Practical considerations for on-demand drug printing of pharmaceutical products which further need to be taken into account are a valid QC strategy (i.e., quality control systems implemented at the site of manufacturing), cleanability of the equipment and cleaning-validation, as well as storage, preservation, stability, and handling of the used inks. The work of Edinger et al. (37), for example, demonstrates the potential combination of 2D inkjet printing and the Quick-Response code (QR) technology to produce dosage forms with important information for the patient and/or healthcare professionals encoded in the dosage form itself. Moreover, a clear definition of non-destructive methods for QC and the availability of printers suitable for the use in a pharmacy setting, along with an introduction of a regulatory path that permits the development and use of personalized medical products, are required for future developments (9). Real-time monitoring of printed dosage forms is another aspect, especially also in the context of continuous manufacturing applications, towards more reliable and traceable pharmaceutical inkjet printing. In our study, we demonstrated one possible route to set up such a system in a way that it will work spatially and temporally resolved, even reporting distribution of deviations in real-time. All of the abovementioned aspects will, to a certain extent, contribute to the future of 2D inkjet printing for pharmaceutical dosage form production.

Conclusion

This work demonstrates that hyperspectral imaging can be a powerful method for in-line screening of pharmaceutical API-substrate combinations for inkjet printing of water-based inks carrying water-soluble drugs (which are especially challenging due to unfavorable properties with regards to surface tension and density of such systems). Considerations on substrate/ink combinations have been discussed, taking into account not only spectral features but practical aspects of functional printing. Specifically, the developed models facilitate a quantitative visualization of the API distribution as a tool for monitoring the homogeneity of API printed on substrates, e.g., in personalized medicine, enabling easy dosing for clinical trials with individual dosing requirements and on-demand manufactured dosage forms. Further, the developed models offer an opportunity for real-time screening and risk assessment during the development of new printing formulations. Advantages, challenges, and limitations for 2D printing of solid dosage forms have been discussed in the context of on-demand, real-time monitoring of such printing approaches.
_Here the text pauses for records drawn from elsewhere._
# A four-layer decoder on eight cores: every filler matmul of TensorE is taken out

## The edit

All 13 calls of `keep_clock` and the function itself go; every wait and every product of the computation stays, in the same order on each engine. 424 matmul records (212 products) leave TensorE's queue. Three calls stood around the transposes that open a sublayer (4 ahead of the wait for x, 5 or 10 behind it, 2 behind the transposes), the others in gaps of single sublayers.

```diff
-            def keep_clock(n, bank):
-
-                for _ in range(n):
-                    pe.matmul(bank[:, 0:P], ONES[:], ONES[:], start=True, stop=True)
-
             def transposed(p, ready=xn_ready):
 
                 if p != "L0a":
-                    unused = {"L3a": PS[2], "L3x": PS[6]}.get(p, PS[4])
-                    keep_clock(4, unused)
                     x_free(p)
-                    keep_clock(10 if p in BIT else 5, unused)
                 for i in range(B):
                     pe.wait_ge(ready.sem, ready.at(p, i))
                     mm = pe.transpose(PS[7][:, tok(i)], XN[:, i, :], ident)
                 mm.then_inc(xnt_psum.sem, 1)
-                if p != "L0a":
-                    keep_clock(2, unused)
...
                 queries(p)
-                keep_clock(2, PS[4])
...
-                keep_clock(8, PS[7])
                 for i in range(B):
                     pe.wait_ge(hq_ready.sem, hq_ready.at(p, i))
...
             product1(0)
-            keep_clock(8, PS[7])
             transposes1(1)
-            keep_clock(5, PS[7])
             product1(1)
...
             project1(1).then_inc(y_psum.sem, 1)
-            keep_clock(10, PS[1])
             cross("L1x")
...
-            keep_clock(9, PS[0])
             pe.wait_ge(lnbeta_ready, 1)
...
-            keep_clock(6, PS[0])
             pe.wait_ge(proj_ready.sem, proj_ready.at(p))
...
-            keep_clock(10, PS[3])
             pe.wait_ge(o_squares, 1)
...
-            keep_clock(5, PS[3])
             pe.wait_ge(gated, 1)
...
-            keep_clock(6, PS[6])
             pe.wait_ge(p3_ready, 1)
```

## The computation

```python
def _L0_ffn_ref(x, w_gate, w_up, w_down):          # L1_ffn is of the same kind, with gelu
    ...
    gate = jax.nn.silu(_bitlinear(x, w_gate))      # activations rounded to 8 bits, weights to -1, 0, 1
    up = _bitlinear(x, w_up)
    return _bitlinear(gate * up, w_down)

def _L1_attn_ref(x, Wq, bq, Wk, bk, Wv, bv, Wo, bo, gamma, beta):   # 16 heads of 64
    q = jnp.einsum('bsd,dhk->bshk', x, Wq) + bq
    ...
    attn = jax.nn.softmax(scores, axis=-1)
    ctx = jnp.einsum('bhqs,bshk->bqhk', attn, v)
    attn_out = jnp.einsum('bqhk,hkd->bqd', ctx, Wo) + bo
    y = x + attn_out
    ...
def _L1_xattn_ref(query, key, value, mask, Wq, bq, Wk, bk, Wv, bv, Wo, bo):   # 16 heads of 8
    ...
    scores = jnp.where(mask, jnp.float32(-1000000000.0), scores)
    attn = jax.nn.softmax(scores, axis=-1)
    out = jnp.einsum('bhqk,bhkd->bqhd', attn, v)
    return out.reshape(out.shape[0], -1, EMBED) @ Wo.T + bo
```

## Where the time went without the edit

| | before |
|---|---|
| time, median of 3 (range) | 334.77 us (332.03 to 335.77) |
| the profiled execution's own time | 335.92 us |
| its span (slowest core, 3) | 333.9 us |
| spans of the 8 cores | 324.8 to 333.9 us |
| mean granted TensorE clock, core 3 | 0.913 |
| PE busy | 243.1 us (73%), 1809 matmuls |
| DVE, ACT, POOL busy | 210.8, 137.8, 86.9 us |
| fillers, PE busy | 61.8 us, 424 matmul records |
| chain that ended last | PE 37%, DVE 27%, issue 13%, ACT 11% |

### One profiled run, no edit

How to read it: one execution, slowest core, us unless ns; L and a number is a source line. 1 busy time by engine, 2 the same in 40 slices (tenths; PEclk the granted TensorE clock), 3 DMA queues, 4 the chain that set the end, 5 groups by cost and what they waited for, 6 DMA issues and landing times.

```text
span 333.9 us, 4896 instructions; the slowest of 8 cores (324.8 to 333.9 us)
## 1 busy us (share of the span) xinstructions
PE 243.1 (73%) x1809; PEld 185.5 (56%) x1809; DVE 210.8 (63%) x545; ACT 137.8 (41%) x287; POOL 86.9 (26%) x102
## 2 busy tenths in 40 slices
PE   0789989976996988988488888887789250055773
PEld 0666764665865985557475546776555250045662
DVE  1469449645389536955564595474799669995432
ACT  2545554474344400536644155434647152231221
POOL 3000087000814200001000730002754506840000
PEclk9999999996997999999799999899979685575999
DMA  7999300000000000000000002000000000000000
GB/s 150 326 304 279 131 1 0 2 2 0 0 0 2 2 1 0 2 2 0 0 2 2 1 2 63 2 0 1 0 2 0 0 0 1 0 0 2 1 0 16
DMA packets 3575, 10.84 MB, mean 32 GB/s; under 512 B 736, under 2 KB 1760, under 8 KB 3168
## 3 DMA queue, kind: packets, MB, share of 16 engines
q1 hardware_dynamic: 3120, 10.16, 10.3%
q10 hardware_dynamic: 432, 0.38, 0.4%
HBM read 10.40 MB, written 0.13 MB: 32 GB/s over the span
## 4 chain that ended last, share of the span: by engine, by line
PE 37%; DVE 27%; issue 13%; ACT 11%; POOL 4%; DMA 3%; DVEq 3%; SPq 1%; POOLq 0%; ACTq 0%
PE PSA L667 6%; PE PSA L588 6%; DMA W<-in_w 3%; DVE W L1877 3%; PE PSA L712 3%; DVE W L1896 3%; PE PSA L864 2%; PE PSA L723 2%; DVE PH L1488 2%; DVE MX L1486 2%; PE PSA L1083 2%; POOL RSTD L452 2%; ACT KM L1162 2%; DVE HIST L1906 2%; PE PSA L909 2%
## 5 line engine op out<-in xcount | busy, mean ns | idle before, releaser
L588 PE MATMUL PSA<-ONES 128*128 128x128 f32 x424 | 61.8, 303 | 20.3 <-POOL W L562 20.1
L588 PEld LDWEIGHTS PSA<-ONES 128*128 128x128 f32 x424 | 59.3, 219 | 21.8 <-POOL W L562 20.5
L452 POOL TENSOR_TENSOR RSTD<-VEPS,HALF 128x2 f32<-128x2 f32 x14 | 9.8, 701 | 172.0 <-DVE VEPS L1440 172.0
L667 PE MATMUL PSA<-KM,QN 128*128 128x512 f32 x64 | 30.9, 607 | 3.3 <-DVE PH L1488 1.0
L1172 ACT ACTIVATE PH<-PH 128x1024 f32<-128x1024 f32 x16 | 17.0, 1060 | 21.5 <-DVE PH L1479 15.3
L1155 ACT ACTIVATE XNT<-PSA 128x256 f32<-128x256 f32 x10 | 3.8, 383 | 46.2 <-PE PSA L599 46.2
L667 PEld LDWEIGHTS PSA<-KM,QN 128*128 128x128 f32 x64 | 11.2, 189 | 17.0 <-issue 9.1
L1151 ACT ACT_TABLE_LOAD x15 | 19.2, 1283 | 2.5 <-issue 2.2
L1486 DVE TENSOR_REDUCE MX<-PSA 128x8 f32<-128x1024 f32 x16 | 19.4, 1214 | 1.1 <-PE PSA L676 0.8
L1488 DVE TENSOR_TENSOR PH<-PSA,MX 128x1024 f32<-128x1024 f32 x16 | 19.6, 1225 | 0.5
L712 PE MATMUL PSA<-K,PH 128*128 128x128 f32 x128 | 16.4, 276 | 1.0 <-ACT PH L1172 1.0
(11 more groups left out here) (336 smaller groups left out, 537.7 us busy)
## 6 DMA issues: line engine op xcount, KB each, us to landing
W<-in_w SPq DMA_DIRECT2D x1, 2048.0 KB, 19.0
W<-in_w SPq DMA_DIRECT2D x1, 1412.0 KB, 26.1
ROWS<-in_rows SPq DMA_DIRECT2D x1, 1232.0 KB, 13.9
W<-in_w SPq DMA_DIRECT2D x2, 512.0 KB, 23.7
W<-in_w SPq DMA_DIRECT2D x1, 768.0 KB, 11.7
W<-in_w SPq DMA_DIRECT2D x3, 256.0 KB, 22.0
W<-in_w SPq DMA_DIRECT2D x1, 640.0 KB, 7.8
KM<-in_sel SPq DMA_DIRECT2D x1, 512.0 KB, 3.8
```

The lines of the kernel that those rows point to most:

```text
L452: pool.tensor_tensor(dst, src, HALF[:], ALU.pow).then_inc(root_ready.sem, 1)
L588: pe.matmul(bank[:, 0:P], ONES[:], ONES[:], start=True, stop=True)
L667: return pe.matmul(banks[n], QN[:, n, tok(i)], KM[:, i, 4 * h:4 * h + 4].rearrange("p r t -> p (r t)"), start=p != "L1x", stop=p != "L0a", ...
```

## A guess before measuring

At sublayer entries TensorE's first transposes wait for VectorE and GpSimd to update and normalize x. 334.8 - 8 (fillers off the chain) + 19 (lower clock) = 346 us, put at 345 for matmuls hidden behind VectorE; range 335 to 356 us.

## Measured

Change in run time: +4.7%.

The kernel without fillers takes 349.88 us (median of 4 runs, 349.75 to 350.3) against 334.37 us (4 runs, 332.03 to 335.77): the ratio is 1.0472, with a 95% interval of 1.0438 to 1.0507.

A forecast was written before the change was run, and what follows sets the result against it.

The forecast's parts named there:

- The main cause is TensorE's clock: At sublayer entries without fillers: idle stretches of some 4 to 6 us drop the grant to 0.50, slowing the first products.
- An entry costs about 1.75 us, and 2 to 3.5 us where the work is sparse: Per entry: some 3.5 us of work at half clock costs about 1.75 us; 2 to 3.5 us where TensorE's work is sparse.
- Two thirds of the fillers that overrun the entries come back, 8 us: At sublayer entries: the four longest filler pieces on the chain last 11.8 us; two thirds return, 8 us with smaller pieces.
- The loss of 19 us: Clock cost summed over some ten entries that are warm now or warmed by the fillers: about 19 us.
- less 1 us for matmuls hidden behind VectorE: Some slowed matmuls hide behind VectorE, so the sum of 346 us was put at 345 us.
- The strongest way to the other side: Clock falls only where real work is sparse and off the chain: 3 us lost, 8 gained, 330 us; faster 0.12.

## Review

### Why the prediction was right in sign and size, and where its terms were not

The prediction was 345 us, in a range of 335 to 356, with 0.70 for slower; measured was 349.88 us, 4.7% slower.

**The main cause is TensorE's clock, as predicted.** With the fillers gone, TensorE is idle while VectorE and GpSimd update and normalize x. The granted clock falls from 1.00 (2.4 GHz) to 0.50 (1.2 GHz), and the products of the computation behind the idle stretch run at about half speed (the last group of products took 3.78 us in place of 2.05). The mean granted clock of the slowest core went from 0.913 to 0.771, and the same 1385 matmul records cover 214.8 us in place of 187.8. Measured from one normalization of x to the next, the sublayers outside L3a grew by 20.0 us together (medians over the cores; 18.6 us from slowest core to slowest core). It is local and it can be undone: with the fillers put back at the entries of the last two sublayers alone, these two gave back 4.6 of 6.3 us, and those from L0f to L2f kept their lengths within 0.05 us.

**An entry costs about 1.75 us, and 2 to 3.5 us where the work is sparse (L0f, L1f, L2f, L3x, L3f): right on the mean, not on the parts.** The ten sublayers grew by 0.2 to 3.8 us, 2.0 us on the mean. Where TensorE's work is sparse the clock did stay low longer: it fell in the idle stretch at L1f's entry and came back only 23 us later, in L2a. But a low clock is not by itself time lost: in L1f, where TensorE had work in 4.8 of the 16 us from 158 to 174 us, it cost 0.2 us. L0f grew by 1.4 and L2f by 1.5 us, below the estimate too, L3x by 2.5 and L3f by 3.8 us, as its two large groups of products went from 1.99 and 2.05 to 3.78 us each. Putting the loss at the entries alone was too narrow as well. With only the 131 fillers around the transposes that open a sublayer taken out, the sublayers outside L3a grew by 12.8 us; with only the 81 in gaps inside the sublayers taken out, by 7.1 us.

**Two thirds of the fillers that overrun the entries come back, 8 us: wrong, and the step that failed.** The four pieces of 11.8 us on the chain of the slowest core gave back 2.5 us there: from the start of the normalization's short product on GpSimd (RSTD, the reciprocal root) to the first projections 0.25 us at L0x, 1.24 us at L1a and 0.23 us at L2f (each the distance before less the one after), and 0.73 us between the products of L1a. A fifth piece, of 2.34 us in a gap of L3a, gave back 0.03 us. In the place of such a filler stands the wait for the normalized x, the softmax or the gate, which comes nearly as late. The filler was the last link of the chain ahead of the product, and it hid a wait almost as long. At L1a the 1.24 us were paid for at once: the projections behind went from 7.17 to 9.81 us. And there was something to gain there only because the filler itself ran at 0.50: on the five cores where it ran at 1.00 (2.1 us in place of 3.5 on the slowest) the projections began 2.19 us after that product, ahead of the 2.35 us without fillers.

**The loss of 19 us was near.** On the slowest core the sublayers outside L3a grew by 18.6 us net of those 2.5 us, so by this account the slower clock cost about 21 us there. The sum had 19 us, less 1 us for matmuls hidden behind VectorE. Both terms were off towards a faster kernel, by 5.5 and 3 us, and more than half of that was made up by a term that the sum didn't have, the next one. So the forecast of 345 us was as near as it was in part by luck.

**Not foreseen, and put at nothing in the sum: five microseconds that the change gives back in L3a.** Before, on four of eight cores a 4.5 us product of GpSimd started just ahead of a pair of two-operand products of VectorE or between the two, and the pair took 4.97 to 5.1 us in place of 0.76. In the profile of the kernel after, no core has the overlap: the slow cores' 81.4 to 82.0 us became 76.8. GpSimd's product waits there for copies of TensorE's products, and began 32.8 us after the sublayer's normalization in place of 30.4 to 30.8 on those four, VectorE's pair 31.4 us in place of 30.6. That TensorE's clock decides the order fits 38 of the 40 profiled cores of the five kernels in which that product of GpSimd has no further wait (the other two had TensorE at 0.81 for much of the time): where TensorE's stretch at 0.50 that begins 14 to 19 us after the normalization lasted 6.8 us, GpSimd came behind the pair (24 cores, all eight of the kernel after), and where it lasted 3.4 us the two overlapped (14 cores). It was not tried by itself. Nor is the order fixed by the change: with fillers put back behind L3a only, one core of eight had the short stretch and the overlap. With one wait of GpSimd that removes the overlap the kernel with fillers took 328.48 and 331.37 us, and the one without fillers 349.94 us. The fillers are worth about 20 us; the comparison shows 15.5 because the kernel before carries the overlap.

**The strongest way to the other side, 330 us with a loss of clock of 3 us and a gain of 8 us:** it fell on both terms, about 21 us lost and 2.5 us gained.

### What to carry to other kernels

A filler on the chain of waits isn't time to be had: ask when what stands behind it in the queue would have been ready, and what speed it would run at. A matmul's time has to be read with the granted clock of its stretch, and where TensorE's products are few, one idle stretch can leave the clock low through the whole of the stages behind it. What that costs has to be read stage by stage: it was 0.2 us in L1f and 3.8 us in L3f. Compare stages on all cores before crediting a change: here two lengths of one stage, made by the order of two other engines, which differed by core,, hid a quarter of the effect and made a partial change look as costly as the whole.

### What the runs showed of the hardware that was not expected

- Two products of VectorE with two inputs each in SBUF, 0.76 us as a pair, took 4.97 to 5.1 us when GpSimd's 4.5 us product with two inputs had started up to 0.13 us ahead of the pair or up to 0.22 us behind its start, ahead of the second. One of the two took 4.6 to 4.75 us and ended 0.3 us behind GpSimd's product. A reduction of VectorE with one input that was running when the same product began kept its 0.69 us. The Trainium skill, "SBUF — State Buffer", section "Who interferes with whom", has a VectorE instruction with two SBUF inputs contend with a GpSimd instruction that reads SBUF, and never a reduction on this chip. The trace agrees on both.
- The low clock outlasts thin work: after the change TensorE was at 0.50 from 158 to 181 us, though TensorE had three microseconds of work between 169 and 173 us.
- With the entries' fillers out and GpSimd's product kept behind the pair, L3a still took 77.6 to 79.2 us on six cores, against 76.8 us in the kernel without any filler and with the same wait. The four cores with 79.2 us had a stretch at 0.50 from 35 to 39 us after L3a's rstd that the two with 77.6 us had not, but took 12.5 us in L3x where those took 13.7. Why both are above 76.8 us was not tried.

Ultimately, the proposed approach could be easily utilized as an on- or even in-line process analytical technology (PAT) tool to measure the dispensed API content after each printing step, i.e., each printed layer, and act as a continuous feedback process control to ensure the final product’s quality. This combination could drastically improve the production efficiency by allowing real-time release testing (RTRT) in on-demand generation of dosage forms for clinical trials or alternatively in local pharmacies or in future industrial continuous inkjet printing lines. One issue that was not addressed in this proof-of-concept study is the influence of drying periods between subsequent printing layers on the results. Thus, key aspects of the future studies are the investigation of the effect of drying and proper positioning of the subsequent NIR-monitoring step.